July 6th, 2009 Who are Life’s Real Winners?
While we are all so preoccupied with the next purchase, our next sexual conquest, our next holiday, what is it that we are not doing?
Thinking!
We keep ourselves engaged. We keep ourselves busy. We write to-do lists for ourselves and then frantically go about completing them. Those terrifying gaps between one activity and another are eliminated, as we squeeze more and more doing into each day.
It reminds me of Lidio, an old cabinetmaker from Friuli. Lidio would arrive to work each day at exactly the same time; a quarter to seven and slowly and purposefully, he would unload his tools and machinery from his truck. Next, he would methodically set up in the house and start work.

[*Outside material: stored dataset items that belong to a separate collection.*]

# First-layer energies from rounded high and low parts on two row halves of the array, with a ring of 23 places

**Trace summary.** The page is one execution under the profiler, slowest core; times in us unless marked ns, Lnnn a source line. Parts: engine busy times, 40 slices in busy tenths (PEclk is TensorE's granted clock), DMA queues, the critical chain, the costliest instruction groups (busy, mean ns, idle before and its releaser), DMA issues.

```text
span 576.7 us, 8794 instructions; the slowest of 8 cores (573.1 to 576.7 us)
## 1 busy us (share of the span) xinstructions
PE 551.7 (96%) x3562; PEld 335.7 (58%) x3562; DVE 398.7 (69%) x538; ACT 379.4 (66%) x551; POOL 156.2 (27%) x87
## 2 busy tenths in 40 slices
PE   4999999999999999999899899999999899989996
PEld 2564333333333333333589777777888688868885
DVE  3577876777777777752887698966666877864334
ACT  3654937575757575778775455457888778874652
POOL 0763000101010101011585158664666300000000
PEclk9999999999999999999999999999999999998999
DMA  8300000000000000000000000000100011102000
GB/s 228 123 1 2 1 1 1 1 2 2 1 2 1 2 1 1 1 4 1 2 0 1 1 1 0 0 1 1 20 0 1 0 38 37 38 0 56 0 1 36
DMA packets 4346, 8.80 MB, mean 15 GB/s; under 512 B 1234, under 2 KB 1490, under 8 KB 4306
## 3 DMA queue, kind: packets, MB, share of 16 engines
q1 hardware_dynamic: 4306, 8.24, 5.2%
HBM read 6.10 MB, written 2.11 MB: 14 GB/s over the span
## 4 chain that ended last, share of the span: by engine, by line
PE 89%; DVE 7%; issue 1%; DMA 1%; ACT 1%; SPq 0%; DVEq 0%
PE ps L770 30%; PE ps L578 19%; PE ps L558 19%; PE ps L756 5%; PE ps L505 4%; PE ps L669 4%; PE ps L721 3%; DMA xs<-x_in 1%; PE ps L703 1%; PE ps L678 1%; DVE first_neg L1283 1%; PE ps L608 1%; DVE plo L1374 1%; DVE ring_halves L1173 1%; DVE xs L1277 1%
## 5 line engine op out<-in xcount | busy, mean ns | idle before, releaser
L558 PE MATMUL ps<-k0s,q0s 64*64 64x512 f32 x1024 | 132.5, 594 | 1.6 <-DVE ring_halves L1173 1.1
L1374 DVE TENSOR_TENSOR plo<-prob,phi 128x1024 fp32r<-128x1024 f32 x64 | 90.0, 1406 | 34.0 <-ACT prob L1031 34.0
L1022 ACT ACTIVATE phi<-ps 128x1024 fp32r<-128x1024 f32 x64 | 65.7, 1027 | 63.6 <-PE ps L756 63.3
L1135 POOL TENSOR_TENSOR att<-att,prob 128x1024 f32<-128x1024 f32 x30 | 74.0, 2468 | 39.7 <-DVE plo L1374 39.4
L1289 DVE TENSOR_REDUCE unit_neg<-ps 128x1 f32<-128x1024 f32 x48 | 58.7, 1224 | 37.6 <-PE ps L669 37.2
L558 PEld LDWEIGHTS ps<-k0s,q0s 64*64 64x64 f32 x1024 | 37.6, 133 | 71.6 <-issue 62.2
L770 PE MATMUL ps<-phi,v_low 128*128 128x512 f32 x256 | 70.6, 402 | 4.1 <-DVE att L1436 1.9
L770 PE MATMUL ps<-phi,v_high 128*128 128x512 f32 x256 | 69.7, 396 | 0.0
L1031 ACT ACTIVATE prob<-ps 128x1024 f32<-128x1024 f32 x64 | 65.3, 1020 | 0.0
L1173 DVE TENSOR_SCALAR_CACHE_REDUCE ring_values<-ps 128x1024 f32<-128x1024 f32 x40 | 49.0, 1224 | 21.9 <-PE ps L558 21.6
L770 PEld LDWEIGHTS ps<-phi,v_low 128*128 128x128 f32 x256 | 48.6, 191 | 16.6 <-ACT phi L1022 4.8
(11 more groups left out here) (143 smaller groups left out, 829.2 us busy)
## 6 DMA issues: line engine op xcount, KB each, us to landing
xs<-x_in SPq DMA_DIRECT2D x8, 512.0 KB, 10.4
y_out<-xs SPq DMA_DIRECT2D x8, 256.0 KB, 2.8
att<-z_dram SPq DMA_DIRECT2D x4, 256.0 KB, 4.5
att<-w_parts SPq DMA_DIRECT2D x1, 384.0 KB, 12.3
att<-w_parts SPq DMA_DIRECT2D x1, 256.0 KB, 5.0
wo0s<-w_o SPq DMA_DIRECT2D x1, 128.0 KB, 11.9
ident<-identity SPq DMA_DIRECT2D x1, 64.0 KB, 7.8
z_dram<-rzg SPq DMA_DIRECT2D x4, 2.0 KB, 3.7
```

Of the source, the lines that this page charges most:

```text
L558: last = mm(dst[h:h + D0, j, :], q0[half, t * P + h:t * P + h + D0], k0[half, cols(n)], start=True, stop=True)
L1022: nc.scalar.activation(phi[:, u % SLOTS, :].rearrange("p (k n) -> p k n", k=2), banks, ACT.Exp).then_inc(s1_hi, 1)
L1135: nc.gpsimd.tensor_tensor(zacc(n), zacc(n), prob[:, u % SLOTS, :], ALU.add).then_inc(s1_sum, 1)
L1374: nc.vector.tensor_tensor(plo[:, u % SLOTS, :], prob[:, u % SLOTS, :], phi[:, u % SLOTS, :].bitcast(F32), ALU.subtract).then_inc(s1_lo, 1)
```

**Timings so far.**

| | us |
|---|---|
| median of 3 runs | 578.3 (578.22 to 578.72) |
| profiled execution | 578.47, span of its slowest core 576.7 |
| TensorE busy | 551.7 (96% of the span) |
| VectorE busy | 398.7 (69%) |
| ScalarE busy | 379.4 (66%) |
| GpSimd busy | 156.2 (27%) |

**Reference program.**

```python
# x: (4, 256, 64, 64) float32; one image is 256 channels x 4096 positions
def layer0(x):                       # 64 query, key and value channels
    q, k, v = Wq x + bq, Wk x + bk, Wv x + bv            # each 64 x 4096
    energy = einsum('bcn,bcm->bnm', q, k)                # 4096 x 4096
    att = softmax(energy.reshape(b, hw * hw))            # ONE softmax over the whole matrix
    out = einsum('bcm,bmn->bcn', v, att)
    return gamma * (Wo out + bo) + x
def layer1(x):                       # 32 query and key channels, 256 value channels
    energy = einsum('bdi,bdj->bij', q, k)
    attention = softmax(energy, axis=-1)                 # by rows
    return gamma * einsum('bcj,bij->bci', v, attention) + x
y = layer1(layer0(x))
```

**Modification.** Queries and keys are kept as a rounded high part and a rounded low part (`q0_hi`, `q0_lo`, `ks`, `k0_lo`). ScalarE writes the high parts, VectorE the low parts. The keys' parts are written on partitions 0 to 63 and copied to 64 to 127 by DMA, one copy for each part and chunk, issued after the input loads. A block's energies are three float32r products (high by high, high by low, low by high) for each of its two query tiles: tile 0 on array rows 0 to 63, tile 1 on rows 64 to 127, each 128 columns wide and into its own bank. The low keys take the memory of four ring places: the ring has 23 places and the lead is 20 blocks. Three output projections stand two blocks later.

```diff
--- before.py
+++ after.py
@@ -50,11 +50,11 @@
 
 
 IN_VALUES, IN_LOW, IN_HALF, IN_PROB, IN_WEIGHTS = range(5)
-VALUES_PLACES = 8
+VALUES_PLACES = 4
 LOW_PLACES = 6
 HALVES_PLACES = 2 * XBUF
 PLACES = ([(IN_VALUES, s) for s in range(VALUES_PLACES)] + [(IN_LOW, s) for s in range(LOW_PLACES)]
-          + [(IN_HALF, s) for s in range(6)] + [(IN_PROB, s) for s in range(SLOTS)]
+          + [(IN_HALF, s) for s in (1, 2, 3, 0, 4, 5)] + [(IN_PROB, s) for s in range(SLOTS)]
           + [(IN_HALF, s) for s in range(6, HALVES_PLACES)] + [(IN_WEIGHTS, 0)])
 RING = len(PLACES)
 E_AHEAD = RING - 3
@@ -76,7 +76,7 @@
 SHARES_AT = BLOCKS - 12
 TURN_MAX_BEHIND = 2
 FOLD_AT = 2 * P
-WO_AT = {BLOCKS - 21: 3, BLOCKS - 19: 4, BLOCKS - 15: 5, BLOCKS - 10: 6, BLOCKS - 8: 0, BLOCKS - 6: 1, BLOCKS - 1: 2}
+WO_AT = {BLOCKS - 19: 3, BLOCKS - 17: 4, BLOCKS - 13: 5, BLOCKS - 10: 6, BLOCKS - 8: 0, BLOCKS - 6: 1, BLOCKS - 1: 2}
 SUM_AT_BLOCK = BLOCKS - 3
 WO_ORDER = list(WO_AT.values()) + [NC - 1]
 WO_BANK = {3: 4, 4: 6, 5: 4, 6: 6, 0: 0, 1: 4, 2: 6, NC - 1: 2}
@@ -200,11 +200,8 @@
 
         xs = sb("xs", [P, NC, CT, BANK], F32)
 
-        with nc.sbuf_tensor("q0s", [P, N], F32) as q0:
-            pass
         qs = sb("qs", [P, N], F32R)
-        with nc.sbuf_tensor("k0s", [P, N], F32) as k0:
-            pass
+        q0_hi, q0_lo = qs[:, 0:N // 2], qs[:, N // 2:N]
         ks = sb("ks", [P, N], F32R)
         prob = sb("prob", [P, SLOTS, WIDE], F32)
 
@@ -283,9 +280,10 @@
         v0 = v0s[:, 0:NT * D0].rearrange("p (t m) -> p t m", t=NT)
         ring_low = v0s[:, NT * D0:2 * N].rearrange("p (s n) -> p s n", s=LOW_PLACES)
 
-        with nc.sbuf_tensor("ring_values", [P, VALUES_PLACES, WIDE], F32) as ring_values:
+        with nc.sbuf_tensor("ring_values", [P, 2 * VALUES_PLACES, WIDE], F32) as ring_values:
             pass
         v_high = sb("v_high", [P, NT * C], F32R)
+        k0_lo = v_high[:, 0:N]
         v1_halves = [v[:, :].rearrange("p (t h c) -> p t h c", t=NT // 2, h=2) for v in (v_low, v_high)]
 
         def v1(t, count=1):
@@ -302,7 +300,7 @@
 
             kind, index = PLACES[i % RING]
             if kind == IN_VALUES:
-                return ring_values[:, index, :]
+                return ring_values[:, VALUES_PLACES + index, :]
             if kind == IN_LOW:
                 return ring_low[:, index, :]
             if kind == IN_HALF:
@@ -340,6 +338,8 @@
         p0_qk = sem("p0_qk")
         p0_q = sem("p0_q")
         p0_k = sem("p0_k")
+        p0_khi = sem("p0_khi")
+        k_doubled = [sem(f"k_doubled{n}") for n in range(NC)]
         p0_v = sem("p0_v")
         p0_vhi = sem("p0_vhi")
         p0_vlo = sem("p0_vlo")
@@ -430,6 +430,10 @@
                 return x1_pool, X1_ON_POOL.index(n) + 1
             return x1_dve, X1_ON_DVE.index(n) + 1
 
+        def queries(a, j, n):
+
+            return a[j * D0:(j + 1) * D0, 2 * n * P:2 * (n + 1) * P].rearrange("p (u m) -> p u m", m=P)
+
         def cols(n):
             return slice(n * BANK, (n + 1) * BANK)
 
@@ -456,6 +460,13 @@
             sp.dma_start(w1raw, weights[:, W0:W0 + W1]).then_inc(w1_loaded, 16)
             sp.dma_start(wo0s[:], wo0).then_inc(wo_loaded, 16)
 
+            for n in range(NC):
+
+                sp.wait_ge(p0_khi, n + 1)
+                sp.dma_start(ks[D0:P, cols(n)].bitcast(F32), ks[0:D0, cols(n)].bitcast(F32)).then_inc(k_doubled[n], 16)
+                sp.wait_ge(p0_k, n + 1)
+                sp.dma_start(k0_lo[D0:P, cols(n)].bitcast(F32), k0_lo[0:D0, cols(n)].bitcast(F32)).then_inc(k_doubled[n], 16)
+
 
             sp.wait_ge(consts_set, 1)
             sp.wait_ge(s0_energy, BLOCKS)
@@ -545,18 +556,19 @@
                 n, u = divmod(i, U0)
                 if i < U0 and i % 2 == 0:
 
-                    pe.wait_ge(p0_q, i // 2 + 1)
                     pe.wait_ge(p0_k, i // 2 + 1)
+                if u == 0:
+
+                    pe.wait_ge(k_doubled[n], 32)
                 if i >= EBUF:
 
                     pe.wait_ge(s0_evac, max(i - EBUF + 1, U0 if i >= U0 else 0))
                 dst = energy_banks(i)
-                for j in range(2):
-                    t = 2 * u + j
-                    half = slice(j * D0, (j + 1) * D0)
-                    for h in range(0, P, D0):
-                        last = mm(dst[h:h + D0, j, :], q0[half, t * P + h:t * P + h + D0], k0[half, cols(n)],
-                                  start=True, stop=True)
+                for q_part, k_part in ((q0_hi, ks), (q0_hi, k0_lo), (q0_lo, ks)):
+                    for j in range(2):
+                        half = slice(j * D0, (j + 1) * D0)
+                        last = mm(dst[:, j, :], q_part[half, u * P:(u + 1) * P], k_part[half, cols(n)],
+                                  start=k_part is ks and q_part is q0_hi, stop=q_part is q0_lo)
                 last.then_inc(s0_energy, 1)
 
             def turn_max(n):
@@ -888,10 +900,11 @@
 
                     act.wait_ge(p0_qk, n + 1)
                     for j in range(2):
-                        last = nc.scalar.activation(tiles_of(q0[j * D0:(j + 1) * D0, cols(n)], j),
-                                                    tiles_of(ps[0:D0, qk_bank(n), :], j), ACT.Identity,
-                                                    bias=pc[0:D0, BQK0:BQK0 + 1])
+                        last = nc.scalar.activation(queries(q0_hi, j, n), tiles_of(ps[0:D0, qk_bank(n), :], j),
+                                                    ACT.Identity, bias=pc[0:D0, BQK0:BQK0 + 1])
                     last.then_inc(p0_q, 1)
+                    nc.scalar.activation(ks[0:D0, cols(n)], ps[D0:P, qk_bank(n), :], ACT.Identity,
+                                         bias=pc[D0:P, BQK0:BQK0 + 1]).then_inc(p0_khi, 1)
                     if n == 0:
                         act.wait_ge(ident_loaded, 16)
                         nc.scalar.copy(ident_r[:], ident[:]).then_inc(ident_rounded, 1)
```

Lidio would work steadily at an even pace; his movements perfectly synchronized in a slow ballet, until his morning break. After eating his apple, he would continue straight through to lunch, which was always a panini with some fruit afterwards. He repeated the process in the afternoon until it was time to quit, when he replaced his tools in his truck, in the same slow deliberate way in which he had unloaded them. He repeated this routine each day for several weeks until he finished all the cabinetry in the house.
I know it sounds dull, uneventful. However, out of this unremarkable process an amazing amount of the most exquisite cabinetry was produced. Lidio was in his fifties at the time and the intervening 20 years I have not seen any 30 year old that could hold a candle to him in precision or speed.

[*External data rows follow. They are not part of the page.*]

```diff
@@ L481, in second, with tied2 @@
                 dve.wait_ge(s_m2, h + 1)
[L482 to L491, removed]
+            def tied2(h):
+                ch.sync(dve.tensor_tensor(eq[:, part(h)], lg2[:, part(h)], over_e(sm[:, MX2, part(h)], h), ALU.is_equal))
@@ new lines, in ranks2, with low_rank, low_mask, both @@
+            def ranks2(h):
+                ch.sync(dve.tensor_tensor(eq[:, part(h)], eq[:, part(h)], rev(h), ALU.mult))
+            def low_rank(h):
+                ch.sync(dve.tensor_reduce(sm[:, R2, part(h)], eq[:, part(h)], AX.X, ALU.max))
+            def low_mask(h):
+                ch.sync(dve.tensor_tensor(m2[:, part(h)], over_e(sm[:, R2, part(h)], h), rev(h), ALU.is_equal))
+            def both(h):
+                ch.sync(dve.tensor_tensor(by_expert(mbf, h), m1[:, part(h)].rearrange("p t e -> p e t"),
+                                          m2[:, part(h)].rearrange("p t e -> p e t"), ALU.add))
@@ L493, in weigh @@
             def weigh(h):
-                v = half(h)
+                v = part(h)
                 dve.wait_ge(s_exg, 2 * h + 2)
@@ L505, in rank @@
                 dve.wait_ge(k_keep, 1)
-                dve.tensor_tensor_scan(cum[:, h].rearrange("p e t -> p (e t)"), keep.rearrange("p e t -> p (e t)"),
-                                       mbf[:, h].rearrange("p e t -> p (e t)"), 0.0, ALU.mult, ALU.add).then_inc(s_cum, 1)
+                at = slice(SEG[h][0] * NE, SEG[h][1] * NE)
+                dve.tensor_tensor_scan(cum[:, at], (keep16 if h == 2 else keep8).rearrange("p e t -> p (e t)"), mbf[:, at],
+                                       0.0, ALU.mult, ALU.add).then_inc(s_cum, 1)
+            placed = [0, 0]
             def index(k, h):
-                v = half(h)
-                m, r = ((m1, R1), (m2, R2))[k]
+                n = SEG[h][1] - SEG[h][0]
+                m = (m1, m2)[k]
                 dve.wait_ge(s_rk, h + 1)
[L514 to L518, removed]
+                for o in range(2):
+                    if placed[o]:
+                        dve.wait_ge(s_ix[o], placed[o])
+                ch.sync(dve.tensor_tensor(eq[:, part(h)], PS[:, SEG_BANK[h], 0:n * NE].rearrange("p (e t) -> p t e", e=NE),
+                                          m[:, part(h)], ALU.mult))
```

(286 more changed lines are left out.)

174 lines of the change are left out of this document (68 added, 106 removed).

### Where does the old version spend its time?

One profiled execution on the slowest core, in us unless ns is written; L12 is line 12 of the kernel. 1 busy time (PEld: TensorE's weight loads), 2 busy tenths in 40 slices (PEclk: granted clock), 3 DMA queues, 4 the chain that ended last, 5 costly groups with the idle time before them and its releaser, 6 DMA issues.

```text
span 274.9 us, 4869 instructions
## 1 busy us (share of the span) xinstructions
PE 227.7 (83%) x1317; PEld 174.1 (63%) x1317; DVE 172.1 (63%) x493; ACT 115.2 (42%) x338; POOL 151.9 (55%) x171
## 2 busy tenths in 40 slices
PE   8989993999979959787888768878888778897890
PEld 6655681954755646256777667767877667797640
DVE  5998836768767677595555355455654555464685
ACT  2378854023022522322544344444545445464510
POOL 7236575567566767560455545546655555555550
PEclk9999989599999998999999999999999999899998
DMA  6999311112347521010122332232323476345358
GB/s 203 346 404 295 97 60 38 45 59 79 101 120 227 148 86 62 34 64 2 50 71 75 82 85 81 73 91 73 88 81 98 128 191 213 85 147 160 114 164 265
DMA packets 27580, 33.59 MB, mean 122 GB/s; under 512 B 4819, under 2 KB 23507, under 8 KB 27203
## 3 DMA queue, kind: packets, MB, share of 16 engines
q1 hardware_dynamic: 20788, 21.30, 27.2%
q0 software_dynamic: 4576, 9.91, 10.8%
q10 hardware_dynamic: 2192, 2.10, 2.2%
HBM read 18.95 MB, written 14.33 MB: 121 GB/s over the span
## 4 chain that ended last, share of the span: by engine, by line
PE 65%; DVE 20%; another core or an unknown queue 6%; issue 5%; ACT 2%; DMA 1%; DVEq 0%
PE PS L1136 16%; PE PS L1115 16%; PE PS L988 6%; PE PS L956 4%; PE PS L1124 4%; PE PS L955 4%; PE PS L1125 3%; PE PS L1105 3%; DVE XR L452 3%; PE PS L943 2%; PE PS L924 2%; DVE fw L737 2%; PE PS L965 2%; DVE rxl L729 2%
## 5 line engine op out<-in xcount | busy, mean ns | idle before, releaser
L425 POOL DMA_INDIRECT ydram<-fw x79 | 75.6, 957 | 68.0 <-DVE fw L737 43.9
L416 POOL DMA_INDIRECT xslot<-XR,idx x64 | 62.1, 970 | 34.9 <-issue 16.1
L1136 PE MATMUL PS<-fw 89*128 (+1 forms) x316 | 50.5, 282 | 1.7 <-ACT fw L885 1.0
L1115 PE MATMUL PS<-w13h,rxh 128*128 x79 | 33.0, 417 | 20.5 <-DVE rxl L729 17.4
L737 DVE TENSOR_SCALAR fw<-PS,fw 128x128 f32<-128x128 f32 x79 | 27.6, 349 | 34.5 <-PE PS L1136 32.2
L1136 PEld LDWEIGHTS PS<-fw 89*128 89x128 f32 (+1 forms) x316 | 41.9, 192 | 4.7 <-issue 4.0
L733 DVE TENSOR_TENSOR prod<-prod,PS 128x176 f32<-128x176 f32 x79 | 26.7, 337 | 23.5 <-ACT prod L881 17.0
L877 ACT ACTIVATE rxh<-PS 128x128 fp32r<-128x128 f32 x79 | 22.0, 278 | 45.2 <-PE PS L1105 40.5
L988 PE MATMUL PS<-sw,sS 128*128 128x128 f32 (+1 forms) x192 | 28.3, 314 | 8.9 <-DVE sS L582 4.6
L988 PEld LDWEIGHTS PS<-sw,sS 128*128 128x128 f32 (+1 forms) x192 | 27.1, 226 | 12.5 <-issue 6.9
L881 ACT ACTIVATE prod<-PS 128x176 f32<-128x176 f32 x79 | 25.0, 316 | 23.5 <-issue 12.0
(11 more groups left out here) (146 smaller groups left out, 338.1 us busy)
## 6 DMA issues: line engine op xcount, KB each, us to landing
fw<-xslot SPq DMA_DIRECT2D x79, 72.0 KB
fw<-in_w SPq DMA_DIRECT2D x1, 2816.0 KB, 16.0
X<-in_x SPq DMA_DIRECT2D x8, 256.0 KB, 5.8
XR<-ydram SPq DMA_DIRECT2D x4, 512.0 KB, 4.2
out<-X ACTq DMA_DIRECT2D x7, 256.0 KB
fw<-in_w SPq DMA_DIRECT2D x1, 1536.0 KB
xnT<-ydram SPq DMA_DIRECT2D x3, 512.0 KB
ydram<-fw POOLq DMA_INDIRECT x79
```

Was Lidio a happy man? Far from it! His wife suffered from a disabling illness, and his marriage was an unhappy one. He had a very shy and good-hearted daughter, Carina, whom he loved very much. He worried for Carina, fearing for how someone so soft hearted would be likely to make out in this world.
Lidio had had several business partners over the years all of whom had swindled him in one way or another.
So, in the end, is Lidio a winner, or a loser in the game? One can hardly call him a winner. His life reads more like a character out of a Dickens novel, rather than someone you are likely to see on ” Livestyles of the Rich and Famous.” Lidio has neither power, influence, nor happiness. So logic tells us, he must be a loser. Yet, would you consider a man who devoted his life to his work and his family, and produced an extraordinary amount of the most exquisite cabinetry, a loser?
I am not just asking this question rhetorically – I would really like to know!